Jun 032015

“I am only 2cm after that much work?” said the Mama after the vaginal examination which was part of the routine ‘baseline’ checks done upon arrival at the hospital. These words were an indicator that she was discouraged by the findings. Not only was she told that she was “only 2cm dilated” but she was also told that “this is a sign you may not be in labor”. “How is that possible when one has regular, rhythmic contractions that last 45 seconds, are painful and require attention to breathe and focus?” she asked with great concern. She had her doctor check her cervix about a week before this and it was a cm dilated.

“The truth is that women’s bodies are complex, unique and immeasurable. Birth is a multidimensional experience that cannot be accurately defined by anyone outside of the experience.” Dr. Rachel Reed an independent midwife, lecturer and birth nerd explains. I went ahead and tried to explain to this mama that the state of the cervix then does not tell how fast/slow, long/short the labor will be. It also does not tell how fast the cervix will open. I know the text book says that once a woman is in active labor, her cervix should open 1-1.5cm per hour. That is the text book, and studies show that it’s accuracy is about 50%. The accuracy reduces further when a woman is checked by different care providers. Read the full article here.

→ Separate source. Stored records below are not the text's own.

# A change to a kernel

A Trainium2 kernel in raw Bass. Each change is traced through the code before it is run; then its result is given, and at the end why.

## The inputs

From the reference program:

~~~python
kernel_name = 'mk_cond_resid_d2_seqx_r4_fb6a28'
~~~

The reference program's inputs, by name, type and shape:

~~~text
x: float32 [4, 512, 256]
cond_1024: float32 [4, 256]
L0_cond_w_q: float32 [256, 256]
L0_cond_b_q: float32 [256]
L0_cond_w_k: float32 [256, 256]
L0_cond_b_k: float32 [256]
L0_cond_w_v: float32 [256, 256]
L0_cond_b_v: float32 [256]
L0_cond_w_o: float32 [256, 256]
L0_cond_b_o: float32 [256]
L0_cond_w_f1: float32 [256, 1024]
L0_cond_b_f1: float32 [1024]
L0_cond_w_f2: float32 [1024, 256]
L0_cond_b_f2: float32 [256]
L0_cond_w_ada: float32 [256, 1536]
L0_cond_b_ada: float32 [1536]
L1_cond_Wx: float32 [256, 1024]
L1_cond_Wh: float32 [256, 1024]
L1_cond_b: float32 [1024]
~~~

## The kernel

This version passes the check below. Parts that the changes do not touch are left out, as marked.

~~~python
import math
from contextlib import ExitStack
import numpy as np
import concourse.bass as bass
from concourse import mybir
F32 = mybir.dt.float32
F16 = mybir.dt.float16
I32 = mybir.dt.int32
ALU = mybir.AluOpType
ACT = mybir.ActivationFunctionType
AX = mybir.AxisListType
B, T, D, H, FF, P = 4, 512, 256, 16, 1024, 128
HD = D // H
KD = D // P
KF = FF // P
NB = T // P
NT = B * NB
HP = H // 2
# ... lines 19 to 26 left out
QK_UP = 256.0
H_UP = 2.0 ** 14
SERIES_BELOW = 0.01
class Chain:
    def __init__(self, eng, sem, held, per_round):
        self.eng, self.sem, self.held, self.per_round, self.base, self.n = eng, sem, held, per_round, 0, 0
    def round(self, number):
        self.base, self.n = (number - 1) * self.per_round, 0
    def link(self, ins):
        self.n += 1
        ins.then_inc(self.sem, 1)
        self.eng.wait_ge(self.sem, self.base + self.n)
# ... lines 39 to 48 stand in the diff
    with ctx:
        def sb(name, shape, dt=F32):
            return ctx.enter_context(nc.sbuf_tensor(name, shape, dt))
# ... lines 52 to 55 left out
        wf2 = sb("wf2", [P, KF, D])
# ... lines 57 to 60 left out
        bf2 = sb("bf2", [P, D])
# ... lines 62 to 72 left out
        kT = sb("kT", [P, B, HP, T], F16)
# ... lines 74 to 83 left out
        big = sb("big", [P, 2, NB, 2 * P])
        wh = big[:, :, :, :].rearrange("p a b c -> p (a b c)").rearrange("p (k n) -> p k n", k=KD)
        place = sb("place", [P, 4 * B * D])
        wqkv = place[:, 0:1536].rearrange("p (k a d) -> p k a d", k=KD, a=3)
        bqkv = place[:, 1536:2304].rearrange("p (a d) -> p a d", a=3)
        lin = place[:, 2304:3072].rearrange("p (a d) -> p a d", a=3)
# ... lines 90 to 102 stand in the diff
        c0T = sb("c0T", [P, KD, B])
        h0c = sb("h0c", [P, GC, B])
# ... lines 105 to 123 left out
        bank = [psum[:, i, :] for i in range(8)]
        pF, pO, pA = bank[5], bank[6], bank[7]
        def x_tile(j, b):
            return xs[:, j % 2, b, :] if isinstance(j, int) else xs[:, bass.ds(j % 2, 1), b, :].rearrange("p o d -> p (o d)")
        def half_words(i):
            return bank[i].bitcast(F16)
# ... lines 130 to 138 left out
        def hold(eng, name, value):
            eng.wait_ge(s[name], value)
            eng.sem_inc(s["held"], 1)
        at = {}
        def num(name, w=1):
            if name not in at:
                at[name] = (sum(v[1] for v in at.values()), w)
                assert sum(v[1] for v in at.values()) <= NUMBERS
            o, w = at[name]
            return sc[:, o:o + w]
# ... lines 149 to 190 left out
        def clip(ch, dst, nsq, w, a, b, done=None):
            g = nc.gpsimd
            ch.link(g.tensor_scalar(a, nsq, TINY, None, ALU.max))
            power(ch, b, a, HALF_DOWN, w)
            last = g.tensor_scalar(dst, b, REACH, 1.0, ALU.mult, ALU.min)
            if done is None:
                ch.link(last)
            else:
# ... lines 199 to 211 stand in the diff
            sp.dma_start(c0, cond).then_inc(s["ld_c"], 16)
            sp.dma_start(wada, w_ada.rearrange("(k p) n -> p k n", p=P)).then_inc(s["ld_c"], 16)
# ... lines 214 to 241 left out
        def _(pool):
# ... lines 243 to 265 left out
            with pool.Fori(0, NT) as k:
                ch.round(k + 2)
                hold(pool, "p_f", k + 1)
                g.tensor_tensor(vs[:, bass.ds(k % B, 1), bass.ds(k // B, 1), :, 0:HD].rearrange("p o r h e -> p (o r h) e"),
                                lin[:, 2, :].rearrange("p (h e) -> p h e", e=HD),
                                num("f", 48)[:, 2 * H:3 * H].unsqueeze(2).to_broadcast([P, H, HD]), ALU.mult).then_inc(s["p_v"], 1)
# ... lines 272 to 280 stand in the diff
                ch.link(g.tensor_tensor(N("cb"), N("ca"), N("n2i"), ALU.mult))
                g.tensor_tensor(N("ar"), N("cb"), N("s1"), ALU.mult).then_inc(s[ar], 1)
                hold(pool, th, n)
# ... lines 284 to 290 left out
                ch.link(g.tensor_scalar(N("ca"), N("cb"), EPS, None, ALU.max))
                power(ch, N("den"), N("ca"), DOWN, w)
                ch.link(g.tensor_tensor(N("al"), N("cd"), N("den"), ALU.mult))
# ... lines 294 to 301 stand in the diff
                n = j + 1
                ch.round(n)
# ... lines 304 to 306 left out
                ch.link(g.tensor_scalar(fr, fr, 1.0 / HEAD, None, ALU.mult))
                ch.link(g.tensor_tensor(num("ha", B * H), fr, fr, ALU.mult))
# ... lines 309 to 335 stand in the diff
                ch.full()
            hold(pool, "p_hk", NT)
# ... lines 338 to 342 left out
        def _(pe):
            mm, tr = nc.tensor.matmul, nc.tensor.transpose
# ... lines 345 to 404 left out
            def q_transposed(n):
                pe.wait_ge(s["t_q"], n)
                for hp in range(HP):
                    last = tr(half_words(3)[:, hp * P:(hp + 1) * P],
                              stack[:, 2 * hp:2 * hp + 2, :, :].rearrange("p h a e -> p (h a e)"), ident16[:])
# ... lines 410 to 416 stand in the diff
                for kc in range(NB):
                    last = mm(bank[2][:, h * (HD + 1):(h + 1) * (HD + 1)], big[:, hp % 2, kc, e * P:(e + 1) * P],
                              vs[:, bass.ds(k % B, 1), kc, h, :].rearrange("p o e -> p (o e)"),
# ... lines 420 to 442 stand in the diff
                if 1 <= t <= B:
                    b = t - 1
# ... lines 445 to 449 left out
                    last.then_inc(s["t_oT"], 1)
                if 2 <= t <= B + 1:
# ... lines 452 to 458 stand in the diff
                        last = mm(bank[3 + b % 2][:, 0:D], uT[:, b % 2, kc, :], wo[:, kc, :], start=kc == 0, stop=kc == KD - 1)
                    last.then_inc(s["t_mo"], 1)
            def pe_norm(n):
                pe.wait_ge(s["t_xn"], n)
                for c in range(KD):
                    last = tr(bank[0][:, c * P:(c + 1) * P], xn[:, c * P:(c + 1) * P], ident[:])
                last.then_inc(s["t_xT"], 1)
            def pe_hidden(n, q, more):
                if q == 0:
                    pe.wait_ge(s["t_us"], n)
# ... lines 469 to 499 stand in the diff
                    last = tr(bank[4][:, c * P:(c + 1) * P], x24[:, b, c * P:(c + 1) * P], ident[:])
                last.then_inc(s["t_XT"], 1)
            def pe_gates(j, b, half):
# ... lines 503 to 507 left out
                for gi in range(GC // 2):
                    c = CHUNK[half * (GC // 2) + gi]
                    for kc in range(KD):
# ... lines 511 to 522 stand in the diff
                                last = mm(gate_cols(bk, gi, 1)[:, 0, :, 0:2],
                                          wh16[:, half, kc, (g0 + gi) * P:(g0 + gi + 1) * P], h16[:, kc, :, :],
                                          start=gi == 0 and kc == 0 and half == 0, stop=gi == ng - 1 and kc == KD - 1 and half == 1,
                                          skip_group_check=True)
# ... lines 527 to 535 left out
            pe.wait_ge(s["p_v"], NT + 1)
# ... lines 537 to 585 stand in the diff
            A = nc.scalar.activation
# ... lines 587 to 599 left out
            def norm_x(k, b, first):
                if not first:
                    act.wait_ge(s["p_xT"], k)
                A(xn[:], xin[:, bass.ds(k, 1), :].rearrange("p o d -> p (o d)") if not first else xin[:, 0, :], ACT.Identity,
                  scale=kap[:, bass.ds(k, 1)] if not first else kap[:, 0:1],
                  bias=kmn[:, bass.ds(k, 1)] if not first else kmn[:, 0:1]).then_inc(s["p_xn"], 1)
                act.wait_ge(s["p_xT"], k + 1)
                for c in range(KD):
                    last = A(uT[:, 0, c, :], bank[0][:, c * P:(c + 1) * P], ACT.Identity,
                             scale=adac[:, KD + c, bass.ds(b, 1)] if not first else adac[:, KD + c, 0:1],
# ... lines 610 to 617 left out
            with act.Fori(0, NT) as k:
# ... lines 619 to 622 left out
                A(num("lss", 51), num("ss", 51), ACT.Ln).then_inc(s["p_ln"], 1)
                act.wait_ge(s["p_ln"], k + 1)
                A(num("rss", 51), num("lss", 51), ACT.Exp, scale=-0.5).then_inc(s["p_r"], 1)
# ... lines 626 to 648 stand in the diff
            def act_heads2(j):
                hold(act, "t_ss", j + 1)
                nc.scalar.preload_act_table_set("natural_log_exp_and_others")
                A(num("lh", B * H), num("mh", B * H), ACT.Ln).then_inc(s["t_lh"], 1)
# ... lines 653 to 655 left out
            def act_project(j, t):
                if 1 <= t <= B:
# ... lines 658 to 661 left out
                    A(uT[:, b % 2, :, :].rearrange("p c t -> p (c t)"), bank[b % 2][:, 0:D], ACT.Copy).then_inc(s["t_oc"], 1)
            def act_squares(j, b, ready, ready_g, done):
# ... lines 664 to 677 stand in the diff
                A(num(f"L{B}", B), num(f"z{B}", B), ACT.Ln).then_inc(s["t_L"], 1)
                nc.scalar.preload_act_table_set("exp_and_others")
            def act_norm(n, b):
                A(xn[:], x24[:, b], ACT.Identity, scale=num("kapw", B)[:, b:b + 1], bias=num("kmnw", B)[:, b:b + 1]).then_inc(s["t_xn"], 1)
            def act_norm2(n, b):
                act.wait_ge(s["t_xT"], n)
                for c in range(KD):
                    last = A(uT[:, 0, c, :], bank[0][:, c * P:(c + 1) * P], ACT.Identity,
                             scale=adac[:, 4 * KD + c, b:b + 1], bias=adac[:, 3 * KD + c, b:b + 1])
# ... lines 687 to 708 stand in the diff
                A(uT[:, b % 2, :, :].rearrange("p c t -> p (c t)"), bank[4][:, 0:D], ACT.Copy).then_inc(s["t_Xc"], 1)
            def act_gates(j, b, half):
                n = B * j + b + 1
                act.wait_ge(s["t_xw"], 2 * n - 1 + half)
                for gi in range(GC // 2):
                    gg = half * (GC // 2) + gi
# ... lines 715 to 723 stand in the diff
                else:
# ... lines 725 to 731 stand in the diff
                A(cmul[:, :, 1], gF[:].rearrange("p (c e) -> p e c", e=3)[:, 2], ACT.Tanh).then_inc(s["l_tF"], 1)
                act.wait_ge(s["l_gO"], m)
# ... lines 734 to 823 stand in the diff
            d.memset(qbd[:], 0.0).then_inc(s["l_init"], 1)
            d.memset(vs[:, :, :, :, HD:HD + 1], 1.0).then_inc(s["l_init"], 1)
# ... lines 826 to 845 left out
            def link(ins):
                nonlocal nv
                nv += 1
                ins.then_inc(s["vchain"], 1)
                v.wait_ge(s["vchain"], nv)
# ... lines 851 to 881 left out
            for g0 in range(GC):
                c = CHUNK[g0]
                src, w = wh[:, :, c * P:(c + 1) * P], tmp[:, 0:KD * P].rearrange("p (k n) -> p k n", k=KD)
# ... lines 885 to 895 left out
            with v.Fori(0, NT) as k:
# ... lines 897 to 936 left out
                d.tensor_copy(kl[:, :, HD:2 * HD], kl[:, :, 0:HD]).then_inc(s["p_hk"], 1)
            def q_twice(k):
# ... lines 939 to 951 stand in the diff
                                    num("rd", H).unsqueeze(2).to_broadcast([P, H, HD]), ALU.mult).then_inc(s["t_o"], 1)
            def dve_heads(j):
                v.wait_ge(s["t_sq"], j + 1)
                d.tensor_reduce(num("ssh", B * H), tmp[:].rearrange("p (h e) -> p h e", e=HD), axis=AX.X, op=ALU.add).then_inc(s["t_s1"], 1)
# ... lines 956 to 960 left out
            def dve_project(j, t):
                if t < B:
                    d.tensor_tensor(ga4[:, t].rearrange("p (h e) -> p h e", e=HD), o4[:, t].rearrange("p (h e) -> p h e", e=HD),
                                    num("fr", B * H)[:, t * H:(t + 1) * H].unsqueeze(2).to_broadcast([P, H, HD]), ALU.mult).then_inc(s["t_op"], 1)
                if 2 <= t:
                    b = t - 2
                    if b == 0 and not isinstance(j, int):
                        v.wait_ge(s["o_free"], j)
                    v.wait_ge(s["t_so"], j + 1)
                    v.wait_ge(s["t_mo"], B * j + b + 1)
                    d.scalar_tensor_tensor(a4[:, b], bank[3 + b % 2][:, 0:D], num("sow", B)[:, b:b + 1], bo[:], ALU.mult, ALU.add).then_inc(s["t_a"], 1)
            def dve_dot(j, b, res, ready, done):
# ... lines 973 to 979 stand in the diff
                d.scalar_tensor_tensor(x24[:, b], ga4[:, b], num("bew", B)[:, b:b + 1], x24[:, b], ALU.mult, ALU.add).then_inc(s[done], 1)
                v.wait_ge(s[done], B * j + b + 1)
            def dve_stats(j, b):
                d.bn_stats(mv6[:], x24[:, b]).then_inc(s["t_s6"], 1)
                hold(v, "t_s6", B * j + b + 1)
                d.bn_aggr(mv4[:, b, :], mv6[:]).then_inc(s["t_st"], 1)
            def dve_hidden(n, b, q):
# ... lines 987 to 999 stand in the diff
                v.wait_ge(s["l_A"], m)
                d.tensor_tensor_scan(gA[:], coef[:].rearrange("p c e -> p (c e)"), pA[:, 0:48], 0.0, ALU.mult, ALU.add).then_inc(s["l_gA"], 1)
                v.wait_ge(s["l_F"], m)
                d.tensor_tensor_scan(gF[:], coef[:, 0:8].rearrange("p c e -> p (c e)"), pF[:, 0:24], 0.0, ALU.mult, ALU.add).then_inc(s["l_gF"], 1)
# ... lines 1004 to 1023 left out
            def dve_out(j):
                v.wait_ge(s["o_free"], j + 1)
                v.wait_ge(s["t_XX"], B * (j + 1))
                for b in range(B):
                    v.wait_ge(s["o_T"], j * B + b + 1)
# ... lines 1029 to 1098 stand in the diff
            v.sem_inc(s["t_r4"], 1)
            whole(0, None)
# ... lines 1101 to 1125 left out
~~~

In practice I have found vaginal findings NOT a guide as to when labor will start( when done at term), nor do they help determine labor’s progress. Mums whose cervix was checked at 38 weeks and have a cervical dilatation of 3cm still deliver way after their Due date while mums with a closed and not ready cervix deliver in a day or two. I have had a Mum like the one in this article deliver an hour later, another 20 hours later. i have been with a mum whose cervix is 7cm and she delivers an hour later while another delivered 7 hours later. As much as vaginal examination is seen and used as the ‘gold standard’ of progress, it is a finding that is not dependable.

Apart from the fact that it gives no certain guideline to progress, here’s more reasons why I DO NOT do any vaginal examinations:

  • They are invasive and some what intrusive.
  • It increases the risk of infection.
  • It is uncomfortable and for some women quite painful.
  • It can and does accidentally break the bag of waters.
  • It can give false hope and/or be quite discouraging hence destabilising the woman emotionally

Practice makes perfect. My greatest lesson has been that it really does not matter…how the cervix is, is how the cervix is then and very little if anything determines how it will be later. I do not even need to confirm that the cervix is fully open for a Mum to push as her body signs will let us all know.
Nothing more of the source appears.